In order to turn around the somewhat negative mood surrounding Colruyt Group, the Belgian retailer invited the press for an extensive strategic update. The central message: the group responds to changing customer needs with an increasing focus on services. But how solid are the four growth pillars really?

Parrying criticism

For the first time, Colruyt Group invited journalists and analysts to a presentation of its updated strategy. The company felt this was necessary after the negative reporting during the past few months. Not only did Barclays publish a very critical analyst report, but more recently – and somewhat surprising – Colruyt’s Lowest Prices chain announced it would adapt its price communication in such a way that it triggered a lot of speculation in the media about the end of the lowest price guarantee. The company’s hare price has already dropped 40 % this year.

CEO Jef Colruyt, together with COOs Jo Willemyns and Stefan Goethaert, countered the recent criticism and provide more clarity on the company’s vision for the future during a very extensive presentation. “We look two generations ahead, not just to the next quarter”, he said. And: “Colruyt is much more than a retailer.”

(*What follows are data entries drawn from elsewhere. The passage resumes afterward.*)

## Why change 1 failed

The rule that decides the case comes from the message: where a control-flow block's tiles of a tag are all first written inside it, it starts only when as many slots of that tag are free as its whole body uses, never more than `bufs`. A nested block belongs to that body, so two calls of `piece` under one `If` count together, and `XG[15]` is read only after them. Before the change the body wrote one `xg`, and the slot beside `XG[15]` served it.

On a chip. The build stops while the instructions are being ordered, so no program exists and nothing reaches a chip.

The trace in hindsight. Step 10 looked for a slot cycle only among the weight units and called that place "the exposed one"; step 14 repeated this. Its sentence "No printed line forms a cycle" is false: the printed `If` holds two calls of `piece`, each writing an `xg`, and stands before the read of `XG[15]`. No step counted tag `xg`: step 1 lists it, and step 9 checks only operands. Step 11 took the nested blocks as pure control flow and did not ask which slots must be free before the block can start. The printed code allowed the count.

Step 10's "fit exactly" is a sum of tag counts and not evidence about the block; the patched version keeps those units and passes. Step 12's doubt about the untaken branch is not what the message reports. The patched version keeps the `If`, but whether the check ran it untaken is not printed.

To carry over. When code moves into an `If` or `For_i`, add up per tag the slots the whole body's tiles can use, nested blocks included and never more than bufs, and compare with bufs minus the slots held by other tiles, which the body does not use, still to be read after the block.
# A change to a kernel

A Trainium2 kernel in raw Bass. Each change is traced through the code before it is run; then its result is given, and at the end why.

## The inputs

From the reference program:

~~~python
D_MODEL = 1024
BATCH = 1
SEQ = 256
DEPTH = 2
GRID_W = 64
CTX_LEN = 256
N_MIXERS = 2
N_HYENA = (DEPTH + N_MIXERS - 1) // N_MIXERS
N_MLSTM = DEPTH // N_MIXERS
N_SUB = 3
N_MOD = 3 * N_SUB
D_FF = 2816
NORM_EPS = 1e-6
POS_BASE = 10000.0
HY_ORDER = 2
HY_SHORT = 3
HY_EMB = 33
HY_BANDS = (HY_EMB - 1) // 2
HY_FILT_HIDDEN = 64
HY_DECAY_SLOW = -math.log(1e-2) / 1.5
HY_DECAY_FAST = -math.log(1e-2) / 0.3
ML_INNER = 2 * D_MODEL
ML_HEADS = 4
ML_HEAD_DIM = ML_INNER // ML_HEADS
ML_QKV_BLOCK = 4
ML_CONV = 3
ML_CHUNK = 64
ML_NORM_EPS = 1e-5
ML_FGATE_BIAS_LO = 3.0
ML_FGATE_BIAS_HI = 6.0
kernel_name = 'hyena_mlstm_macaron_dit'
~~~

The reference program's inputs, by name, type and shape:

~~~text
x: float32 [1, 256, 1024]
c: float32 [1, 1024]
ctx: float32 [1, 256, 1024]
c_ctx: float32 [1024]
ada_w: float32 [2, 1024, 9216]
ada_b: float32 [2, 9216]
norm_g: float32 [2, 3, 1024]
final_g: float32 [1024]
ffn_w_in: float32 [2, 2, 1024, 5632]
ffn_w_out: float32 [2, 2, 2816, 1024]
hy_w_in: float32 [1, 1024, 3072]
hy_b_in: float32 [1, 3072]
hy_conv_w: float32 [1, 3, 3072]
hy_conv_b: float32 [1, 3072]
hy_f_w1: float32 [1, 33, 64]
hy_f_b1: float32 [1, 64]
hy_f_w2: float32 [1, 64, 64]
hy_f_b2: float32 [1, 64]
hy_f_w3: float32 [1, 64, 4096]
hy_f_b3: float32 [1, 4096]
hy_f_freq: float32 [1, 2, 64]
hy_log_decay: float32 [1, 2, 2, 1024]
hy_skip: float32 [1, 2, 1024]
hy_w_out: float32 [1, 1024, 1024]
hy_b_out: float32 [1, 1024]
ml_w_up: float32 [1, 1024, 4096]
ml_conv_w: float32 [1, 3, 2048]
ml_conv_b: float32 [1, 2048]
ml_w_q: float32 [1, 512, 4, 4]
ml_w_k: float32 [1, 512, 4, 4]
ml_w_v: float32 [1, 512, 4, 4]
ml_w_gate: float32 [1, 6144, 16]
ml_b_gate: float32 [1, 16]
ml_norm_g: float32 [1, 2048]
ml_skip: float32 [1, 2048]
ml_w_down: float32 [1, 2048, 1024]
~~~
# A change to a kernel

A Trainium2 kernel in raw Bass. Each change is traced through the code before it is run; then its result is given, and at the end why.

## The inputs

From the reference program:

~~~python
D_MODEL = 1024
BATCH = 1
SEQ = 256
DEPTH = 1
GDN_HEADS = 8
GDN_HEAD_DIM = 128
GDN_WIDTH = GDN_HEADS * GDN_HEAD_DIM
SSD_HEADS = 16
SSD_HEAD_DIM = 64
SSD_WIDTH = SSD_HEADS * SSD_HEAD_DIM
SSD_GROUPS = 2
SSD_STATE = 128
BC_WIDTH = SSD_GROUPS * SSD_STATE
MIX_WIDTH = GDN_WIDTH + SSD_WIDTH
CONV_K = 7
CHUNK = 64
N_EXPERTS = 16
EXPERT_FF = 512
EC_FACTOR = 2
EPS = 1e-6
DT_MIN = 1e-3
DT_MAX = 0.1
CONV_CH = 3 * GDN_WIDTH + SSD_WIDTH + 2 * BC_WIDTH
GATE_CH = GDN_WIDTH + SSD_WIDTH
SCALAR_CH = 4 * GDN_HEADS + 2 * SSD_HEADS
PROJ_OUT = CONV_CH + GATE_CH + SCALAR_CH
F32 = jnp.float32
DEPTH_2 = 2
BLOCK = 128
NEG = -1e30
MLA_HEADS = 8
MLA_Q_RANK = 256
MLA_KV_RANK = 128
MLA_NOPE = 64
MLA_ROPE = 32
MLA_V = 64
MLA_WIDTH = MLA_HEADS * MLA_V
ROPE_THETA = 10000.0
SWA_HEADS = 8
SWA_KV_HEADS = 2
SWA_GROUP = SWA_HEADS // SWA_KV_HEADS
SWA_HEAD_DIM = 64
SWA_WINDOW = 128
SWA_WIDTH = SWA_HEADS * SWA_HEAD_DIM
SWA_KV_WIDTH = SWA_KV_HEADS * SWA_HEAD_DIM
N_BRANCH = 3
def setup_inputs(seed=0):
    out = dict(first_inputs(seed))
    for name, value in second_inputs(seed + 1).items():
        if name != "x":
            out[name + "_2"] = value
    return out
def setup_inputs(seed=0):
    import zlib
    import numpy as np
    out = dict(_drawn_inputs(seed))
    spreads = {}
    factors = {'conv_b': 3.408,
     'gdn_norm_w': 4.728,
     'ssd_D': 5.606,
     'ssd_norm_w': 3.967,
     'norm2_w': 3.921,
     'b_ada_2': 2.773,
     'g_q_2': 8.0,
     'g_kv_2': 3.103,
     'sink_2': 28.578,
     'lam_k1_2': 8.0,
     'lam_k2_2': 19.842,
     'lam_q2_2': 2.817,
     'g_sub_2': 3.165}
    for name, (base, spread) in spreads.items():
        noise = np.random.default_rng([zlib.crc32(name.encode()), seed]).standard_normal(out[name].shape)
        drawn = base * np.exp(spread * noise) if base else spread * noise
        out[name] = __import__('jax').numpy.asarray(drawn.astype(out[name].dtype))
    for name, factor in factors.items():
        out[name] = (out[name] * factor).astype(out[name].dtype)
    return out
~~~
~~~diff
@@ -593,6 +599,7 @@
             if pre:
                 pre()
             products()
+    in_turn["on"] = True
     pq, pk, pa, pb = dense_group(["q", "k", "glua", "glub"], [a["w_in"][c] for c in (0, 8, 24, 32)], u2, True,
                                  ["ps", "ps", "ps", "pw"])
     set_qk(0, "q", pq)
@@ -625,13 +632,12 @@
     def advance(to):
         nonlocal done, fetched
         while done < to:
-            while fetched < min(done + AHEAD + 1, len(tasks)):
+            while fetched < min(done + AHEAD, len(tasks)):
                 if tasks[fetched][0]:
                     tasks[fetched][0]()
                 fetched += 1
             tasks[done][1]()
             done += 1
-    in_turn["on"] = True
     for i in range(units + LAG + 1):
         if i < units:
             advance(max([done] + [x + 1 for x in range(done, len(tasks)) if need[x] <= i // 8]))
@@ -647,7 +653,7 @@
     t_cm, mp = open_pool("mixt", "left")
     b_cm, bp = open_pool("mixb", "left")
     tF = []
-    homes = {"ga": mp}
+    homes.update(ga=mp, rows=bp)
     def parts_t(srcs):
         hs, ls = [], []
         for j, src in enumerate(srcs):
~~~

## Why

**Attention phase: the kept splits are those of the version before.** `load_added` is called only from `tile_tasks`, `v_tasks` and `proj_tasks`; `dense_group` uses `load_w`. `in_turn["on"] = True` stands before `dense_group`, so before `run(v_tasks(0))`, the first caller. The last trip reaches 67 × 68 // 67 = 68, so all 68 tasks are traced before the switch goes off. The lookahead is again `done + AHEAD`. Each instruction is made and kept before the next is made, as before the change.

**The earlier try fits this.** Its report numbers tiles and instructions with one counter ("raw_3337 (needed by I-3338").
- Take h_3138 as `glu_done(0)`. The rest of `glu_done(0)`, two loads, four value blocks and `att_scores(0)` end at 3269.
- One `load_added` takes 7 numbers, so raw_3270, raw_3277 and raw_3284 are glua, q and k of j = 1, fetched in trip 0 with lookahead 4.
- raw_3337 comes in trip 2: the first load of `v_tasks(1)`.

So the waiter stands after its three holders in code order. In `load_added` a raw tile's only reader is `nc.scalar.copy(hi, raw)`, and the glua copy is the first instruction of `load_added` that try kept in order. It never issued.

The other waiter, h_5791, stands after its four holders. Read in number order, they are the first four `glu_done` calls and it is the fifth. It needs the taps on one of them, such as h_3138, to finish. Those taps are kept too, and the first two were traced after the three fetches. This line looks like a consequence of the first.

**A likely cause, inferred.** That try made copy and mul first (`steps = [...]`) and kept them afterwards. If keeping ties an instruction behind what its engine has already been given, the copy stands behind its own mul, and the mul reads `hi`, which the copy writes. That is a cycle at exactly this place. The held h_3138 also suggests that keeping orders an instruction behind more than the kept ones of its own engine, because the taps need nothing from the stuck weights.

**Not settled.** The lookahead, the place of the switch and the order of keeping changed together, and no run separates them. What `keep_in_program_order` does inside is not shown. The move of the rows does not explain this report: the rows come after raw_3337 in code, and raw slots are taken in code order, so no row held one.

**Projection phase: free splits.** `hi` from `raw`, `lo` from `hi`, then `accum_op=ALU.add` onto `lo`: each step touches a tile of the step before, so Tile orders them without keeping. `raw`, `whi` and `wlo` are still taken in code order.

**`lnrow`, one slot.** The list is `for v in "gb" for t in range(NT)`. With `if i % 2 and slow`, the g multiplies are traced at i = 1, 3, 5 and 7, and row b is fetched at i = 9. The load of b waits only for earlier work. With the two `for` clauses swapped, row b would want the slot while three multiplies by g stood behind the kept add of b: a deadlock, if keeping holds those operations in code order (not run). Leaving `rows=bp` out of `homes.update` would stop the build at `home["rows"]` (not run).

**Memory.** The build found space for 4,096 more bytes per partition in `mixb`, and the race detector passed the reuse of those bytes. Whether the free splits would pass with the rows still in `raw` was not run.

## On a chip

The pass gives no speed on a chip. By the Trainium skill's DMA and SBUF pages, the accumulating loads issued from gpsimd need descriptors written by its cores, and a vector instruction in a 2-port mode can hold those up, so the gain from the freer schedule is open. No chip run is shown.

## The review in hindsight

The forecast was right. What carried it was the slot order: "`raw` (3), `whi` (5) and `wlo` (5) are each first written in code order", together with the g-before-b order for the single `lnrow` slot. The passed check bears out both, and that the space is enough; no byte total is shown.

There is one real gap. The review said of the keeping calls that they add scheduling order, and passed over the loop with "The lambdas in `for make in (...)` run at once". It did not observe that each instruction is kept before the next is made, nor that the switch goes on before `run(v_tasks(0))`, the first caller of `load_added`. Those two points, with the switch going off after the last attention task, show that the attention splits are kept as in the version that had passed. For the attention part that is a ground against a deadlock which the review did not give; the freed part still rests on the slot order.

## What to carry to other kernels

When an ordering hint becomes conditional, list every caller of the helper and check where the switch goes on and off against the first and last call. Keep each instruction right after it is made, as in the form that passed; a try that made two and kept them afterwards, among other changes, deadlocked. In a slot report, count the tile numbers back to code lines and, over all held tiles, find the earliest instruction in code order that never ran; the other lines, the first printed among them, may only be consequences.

Retailer becomes service provider

However, the company is judged on results, not on long-term perspective. “Maybe those things should be a bit more similar.” The pandemic has cost Colruyt some market share, the CEO admits, but his chain is now gaining that back. The current instability worries him more: “It will not be a walk in the park, we will have to get through all of this together.”

Colruyt’s main message: he wants to make life easier for his customers. The retailer is becoming a digital service provider. Besides that, sustainability is the most important theme for the coming decades. Growth for the group has to come from four pillars: food, health, non-food and energy.

Focus on cities

In food retail, Colruyt first wants to guard the consumers’ purchasing power. “That is a core competence for us. 120 employees compare 62,000 prices every day”, Willemyns stresses. “We are in talks with the agricultural and FMCG sectors.” No word, however, on the company’s new price communication. Instead, a remarkable statement: Colruyt still sees room to invest in physical shops, in Belgium, Luxembourg and France. There is potential especially in cities, where Colruyt is going to serve customers better – with shops and e-commerce.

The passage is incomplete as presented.